* **The problem**
Count only the lines of the records that hold "kinds", then give the number without any other words.

Collection entries
•••••

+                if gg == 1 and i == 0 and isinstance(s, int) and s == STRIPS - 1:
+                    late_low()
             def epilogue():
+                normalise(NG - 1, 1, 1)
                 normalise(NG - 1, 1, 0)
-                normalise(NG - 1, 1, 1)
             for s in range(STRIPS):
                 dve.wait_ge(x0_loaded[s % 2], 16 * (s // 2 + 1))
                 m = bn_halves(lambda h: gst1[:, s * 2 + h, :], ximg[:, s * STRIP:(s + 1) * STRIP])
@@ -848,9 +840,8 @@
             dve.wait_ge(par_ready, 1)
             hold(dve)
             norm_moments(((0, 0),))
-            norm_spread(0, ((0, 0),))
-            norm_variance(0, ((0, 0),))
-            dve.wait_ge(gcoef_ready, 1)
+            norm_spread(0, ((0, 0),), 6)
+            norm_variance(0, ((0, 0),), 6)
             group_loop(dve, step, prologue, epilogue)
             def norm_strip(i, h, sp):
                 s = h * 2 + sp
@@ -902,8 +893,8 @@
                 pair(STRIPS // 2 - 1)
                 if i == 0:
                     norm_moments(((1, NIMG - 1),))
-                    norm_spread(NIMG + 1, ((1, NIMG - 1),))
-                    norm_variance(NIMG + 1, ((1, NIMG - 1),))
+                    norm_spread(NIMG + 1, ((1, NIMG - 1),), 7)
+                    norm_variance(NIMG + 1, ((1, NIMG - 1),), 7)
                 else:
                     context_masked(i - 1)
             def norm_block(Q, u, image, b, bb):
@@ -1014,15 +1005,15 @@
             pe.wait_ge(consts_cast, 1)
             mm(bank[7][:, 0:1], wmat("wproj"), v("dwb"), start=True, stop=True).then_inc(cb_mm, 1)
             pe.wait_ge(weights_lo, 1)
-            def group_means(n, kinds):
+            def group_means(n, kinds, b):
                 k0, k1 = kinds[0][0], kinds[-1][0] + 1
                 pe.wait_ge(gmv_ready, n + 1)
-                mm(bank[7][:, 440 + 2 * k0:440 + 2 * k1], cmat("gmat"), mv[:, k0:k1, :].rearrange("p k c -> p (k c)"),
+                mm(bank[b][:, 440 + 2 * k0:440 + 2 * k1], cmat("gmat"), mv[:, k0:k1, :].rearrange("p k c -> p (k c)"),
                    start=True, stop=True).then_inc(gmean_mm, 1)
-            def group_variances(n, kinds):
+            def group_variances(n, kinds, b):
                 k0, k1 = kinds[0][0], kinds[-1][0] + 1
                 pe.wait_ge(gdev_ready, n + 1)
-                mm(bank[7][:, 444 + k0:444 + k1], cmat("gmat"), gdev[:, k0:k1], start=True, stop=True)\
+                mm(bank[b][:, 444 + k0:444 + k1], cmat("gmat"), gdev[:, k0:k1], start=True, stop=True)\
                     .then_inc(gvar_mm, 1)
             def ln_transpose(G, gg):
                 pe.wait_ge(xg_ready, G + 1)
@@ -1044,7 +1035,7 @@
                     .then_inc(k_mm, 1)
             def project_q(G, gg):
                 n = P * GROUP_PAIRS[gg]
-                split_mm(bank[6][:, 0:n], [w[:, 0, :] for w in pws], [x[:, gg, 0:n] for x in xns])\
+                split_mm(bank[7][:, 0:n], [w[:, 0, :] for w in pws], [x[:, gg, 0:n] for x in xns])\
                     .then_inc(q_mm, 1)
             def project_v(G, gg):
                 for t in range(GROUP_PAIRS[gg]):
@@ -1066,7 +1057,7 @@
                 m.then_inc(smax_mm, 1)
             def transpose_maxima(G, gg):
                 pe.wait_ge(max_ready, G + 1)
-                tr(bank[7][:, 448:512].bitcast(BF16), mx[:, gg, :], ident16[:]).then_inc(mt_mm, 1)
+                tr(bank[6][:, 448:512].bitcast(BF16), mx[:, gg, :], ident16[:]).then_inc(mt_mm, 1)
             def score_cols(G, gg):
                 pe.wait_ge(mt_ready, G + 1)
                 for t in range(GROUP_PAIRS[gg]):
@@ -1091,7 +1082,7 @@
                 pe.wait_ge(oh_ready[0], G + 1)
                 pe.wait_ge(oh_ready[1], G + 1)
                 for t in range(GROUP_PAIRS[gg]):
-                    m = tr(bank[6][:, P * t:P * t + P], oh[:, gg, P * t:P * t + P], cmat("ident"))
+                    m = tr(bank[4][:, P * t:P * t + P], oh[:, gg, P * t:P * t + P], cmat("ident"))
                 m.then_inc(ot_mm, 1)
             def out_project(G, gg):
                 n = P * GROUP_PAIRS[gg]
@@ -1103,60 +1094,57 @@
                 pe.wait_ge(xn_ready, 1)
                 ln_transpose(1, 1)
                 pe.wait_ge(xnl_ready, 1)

•••••

* **Solution for this problem**
6